(742b) The Effect of Selective Fluorination on the Structure and Thermodynamics of Ionic Liquids

A number of molten salts cannot be classified as ionic liquids (ILs) because they are not liquids at or below 100 C. These materials may have interesting or desirable properties however because they remain solids at standard temperatures this is likely to severely restrict their usage in a given process. Lowering the melting points of these materials without significantly affecting their structure or properties, effectively extending their liquidus range, could alleviate this issue helping to facilitate their adoption in a given process.

Recently, it was shown that the addition of different functionalized groups to an IL cation base could have a very substantial effect on the melting point of a given IL class, without significantly affecting its structure. It was concluded that electron withdrawing effects in these groups created polarity within the cations, which could align, lowering the repulsion in these systems leading to a depression in the melting point. Even so, it remains unclear to what extent this method of lowering the melting point can be extended to other, more common ILs.
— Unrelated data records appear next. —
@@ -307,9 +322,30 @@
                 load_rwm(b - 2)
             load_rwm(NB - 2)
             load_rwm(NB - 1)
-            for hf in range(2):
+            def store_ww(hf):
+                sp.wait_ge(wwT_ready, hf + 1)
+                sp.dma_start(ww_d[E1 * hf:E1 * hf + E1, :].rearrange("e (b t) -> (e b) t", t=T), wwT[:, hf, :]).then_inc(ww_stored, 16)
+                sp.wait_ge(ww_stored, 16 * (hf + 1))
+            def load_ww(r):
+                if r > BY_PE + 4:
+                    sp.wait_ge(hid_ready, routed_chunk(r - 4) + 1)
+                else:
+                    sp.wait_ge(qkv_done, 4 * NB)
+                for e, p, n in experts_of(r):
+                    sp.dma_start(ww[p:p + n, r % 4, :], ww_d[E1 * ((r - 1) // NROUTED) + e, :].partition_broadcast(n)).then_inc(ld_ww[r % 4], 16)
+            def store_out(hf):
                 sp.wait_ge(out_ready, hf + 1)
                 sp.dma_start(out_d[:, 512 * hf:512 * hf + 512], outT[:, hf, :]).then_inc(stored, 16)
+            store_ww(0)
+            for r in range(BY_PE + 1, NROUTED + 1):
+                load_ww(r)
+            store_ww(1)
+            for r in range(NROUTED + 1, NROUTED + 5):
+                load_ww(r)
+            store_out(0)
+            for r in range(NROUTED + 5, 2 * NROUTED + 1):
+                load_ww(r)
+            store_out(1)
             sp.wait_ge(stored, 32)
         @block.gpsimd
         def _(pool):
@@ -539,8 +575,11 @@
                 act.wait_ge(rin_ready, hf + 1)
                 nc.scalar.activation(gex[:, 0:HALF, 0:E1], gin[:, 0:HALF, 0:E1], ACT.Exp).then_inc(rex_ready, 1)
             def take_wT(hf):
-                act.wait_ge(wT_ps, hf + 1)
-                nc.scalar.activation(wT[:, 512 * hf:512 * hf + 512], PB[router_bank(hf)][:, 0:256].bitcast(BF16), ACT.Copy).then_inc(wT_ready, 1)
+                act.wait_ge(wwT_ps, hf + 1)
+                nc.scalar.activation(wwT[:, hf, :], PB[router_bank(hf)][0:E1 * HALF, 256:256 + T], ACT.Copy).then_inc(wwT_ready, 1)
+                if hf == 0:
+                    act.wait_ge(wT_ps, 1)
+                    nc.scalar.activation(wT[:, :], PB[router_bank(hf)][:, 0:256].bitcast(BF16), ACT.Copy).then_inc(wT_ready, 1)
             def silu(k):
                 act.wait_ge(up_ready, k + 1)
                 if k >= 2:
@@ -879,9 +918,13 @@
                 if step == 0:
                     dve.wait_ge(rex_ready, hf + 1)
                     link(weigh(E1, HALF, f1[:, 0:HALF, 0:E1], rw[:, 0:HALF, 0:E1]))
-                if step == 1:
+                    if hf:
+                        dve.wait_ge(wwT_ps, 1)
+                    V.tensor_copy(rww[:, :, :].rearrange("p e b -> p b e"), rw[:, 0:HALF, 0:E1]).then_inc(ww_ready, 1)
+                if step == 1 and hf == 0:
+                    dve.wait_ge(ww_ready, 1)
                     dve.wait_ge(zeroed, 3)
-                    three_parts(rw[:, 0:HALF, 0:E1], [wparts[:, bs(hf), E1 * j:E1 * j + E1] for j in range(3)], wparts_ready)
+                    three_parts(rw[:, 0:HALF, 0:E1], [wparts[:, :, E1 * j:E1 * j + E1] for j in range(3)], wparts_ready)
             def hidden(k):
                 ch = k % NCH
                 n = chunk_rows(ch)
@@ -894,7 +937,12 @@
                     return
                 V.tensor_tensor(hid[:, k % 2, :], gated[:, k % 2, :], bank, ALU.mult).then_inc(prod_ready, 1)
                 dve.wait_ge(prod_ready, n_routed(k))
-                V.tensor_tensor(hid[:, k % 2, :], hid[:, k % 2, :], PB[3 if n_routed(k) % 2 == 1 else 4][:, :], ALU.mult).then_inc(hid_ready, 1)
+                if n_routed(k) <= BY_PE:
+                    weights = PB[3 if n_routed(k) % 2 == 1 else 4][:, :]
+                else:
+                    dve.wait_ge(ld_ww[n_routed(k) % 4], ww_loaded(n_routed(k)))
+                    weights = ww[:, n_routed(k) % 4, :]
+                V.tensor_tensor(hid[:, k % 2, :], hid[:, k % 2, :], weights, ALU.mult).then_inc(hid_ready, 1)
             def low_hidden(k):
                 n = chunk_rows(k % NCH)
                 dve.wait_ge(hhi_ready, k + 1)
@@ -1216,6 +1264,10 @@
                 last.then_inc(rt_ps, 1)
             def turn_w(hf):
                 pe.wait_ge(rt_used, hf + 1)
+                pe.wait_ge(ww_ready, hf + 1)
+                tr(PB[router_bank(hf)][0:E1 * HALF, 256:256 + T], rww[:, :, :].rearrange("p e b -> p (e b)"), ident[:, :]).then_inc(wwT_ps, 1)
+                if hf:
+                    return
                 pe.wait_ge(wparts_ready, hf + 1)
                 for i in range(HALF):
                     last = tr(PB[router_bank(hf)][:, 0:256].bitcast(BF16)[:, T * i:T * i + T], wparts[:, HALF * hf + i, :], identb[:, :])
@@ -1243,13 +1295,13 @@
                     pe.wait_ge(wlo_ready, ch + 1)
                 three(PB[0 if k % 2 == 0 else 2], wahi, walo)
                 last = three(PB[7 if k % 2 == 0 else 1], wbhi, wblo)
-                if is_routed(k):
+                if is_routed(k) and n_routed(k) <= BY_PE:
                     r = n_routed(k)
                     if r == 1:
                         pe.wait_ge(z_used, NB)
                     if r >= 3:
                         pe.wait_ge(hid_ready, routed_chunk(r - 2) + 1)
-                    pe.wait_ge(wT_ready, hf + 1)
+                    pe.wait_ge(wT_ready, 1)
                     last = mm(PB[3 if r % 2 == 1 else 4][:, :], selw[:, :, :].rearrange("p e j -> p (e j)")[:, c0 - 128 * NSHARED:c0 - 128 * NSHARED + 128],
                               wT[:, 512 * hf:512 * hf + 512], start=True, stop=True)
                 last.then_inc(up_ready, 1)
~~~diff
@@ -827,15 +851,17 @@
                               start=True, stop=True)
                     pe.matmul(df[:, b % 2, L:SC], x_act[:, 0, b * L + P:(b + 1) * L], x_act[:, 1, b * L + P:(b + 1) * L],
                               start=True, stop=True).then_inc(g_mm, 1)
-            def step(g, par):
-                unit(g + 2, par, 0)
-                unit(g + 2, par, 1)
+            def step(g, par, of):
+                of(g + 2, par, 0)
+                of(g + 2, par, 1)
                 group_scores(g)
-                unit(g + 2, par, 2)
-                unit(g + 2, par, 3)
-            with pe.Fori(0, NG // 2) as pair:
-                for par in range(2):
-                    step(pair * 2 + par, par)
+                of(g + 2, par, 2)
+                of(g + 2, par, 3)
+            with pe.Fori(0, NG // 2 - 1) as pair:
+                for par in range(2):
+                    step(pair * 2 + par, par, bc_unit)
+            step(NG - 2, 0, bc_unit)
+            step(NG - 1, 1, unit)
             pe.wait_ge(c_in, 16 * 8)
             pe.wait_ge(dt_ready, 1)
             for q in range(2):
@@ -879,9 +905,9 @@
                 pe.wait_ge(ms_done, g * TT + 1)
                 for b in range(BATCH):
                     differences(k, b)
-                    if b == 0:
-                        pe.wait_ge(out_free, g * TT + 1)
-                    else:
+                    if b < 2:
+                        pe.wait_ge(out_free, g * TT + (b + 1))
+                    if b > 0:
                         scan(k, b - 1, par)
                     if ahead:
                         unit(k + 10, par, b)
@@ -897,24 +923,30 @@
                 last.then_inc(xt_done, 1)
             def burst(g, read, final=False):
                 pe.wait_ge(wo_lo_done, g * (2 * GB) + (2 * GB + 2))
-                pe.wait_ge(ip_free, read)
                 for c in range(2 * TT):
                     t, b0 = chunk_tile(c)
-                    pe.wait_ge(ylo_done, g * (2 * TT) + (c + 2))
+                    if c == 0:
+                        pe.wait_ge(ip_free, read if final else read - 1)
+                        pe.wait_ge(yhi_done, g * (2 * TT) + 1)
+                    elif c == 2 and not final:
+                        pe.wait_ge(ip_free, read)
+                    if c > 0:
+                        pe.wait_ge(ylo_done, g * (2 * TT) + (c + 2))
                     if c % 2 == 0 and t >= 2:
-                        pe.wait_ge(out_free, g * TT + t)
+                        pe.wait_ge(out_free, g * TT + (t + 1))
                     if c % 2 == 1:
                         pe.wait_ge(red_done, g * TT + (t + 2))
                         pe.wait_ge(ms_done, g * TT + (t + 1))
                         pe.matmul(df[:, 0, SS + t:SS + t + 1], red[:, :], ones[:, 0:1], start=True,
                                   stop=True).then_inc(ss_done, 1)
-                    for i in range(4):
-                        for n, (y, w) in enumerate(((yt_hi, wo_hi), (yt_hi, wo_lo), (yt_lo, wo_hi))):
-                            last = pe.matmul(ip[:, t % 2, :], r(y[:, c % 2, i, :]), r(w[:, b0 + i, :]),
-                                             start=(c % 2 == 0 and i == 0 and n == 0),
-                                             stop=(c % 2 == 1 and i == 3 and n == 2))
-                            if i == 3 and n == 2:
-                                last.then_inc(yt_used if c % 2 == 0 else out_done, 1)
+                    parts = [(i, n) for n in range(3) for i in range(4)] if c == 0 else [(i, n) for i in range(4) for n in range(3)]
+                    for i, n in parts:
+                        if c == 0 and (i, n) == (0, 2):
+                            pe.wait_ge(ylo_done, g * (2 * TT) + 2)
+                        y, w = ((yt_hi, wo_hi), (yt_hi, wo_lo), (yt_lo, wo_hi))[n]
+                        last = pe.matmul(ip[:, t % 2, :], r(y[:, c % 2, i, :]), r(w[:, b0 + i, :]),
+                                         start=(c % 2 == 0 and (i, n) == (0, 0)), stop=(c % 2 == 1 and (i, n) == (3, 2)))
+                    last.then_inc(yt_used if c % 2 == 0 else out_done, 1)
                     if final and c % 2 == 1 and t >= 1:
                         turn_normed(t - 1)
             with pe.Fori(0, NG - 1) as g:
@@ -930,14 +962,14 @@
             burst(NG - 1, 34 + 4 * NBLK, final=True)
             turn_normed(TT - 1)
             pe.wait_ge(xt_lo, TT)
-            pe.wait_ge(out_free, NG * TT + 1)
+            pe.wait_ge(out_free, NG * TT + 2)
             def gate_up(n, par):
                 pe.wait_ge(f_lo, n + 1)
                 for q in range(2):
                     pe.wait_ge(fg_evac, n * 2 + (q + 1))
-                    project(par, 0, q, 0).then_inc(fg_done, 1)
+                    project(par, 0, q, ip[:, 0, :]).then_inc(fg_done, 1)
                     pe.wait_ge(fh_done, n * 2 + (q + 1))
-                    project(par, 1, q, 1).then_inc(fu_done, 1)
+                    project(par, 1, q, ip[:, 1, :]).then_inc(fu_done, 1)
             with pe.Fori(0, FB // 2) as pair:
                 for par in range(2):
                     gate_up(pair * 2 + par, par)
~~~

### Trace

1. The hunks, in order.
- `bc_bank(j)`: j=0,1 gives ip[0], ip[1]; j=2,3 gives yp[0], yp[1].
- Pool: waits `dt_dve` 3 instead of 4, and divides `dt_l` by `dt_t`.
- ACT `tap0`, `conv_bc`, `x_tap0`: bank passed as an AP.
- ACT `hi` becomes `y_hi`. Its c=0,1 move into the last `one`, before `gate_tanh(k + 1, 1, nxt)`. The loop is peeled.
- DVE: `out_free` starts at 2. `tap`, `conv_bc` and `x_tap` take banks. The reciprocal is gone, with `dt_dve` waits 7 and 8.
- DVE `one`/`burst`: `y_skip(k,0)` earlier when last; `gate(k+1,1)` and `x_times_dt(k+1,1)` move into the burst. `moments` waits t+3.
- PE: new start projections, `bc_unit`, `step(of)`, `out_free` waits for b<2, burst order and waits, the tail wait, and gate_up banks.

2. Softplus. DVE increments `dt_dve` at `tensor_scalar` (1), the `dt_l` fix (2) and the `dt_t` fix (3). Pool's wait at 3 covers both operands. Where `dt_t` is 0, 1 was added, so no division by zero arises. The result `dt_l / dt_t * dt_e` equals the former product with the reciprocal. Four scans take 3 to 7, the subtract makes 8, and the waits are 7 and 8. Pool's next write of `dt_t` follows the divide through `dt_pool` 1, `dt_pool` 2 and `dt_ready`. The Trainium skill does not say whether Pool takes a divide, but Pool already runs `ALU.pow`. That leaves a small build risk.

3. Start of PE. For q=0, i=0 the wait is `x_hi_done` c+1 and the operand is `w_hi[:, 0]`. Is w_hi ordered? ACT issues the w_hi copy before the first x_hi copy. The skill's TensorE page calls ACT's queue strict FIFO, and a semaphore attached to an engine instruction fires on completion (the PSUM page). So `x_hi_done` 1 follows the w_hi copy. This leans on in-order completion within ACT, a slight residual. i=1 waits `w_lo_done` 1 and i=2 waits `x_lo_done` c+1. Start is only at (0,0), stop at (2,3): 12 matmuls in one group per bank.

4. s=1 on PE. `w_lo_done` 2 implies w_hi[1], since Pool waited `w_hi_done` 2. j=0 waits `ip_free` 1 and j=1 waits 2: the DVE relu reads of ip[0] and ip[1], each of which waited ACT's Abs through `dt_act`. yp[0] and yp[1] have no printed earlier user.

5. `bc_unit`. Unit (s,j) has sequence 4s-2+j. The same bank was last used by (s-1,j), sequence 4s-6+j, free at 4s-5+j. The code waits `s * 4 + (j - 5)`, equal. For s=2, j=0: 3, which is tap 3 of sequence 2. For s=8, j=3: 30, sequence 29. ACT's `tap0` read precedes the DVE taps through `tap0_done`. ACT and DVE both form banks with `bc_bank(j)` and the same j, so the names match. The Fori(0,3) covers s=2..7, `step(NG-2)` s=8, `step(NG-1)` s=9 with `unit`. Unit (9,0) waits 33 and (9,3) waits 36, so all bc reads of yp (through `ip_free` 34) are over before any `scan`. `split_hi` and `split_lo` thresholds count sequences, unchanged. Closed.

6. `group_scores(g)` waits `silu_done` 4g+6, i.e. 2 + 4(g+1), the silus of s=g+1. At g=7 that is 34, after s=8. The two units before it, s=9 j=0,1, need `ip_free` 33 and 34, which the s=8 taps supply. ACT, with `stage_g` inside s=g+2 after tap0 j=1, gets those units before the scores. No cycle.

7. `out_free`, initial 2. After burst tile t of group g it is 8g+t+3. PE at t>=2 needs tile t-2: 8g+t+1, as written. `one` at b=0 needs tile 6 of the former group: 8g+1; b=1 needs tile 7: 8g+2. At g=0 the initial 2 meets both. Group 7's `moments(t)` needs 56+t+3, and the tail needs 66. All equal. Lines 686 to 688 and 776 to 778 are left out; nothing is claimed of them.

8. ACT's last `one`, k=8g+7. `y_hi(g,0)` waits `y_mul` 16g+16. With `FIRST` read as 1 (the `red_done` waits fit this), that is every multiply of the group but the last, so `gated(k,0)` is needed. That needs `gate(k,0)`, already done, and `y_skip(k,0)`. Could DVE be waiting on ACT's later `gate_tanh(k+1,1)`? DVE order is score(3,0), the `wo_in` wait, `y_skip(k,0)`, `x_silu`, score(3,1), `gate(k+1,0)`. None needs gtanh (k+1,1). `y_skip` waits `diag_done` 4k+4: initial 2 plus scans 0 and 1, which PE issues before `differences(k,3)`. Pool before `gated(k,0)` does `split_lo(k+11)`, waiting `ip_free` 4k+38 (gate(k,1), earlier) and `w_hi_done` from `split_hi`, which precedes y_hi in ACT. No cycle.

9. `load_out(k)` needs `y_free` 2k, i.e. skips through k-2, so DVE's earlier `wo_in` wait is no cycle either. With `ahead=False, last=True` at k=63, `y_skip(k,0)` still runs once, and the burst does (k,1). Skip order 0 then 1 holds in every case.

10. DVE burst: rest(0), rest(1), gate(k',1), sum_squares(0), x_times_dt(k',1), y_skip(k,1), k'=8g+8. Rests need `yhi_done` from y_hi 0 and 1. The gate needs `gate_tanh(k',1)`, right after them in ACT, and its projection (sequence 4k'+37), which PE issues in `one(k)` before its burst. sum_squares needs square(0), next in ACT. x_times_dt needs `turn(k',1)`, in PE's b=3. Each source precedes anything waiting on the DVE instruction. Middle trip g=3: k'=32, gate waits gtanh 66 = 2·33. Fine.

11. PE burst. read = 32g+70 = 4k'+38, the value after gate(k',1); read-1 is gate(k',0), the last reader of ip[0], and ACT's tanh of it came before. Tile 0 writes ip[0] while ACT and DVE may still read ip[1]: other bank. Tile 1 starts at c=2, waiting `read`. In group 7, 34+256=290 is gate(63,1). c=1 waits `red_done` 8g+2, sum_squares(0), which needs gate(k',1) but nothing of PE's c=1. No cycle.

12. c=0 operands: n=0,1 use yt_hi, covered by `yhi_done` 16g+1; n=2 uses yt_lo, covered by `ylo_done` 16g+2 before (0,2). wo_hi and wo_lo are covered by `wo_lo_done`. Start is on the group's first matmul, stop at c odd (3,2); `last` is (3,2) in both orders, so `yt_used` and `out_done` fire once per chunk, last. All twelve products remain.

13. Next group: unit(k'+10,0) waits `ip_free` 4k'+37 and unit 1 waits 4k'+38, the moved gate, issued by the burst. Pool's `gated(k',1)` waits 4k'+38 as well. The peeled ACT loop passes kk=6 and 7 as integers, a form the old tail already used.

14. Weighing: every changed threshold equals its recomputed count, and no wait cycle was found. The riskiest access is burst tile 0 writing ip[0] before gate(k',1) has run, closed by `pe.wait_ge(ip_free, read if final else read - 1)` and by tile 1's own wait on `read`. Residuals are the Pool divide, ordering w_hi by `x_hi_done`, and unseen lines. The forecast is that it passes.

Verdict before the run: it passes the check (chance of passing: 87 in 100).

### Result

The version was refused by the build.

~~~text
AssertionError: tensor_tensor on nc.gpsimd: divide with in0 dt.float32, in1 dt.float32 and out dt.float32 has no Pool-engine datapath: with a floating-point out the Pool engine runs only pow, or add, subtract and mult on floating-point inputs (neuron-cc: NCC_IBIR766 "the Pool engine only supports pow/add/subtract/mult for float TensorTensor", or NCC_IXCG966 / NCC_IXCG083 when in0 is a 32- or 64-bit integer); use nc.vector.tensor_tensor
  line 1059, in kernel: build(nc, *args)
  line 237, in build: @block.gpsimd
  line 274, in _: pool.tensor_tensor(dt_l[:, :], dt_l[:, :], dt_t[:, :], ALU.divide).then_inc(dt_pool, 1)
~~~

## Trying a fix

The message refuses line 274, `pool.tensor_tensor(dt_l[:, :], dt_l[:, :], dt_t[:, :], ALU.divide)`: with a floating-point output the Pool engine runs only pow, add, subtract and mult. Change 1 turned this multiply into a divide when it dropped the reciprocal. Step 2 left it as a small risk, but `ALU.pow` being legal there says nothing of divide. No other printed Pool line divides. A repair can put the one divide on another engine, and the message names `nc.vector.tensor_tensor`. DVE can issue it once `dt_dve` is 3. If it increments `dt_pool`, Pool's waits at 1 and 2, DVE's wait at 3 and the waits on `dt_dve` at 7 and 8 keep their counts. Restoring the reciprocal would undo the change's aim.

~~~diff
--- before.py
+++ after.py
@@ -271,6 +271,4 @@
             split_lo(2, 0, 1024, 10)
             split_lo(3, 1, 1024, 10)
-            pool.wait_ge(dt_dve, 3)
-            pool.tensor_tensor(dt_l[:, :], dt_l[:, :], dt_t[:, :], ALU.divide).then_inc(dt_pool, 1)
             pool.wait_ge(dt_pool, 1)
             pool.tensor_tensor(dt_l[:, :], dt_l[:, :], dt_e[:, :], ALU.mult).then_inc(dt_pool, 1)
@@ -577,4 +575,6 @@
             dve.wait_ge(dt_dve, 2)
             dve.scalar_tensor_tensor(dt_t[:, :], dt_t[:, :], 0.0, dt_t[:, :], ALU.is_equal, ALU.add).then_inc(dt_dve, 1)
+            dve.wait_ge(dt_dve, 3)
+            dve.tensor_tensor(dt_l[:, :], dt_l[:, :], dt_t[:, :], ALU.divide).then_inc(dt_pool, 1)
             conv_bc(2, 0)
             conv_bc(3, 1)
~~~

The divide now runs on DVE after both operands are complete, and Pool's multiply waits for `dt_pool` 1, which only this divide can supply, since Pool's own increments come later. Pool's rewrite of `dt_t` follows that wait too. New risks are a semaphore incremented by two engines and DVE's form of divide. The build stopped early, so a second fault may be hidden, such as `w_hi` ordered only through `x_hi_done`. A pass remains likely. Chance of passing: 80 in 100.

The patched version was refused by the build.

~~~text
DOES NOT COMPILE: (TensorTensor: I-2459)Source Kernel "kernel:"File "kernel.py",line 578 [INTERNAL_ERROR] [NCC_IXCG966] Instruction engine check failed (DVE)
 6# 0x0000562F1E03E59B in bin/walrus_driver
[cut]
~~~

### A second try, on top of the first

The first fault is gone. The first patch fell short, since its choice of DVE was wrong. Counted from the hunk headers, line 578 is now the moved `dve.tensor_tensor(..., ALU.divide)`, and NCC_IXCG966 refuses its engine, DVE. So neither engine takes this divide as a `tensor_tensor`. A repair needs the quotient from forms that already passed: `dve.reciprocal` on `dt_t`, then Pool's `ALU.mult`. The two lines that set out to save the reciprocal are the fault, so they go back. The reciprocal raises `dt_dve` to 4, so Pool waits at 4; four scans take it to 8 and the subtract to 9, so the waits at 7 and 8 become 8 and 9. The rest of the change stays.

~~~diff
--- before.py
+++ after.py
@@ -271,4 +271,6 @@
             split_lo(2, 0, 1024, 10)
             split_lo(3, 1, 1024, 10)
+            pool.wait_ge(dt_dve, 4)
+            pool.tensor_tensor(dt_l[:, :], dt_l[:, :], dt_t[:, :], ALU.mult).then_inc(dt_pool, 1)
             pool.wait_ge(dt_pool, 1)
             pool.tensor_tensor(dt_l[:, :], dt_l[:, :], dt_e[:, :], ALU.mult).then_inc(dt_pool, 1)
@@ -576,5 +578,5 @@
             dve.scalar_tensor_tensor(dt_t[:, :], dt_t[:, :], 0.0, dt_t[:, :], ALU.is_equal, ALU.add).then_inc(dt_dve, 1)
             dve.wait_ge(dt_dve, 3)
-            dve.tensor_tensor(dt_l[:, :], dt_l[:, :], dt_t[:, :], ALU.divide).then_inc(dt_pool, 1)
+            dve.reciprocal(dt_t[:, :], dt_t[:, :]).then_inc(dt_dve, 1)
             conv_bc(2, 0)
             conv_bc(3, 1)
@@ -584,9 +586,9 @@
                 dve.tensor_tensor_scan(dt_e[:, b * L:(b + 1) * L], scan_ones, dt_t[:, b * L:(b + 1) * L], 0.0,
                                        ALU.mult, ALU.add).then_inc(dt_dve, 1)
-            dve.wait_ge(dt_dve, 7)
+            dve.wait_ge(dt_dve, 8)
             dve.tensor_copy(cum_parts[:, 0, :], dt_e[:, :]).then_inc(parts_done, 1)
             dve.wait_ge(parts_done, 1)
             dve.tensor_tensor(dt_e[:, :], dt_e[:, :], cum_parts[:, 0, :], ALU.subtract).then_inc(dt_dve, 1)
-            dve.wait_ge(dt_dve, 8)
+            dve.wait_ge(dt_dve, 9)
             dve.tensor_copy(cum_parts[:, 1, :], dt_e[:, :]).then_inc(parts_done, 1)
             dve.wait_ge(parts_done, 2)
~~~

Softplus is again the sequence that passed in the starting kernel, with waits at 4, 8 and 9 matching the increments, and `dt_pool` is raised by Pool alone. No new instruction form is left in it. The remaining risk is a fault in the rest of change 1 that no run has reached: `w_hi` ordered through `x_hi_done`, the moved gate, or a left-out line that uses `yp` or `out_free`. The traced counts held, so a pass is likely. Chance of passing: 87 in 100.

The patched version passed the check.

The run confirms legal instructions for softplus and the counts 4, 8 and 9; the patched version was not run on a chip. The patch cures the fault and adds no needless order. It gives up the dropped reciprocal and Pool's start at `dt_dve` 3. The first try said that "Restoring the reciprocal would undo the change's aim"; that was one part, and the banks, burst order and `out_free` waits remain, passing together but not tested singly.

In this talk we present a systematic study of selective fluorination on the structure and thermodynamics of alkylimidazolium and quaternary ammonium-based ionic liquids. By exchanging hydrogen atoms for electronegative fluorine atoms at different positions in the alkyl chains of these ILs, we are able to alter the cation polarity without significantly affecting their steric interactions. Using molecular dynamics simulations, we study in great the effects that positional dependence, chain length and the addition of multiple electronegative sites has on the structure and thermodynamics of these ionic liquids.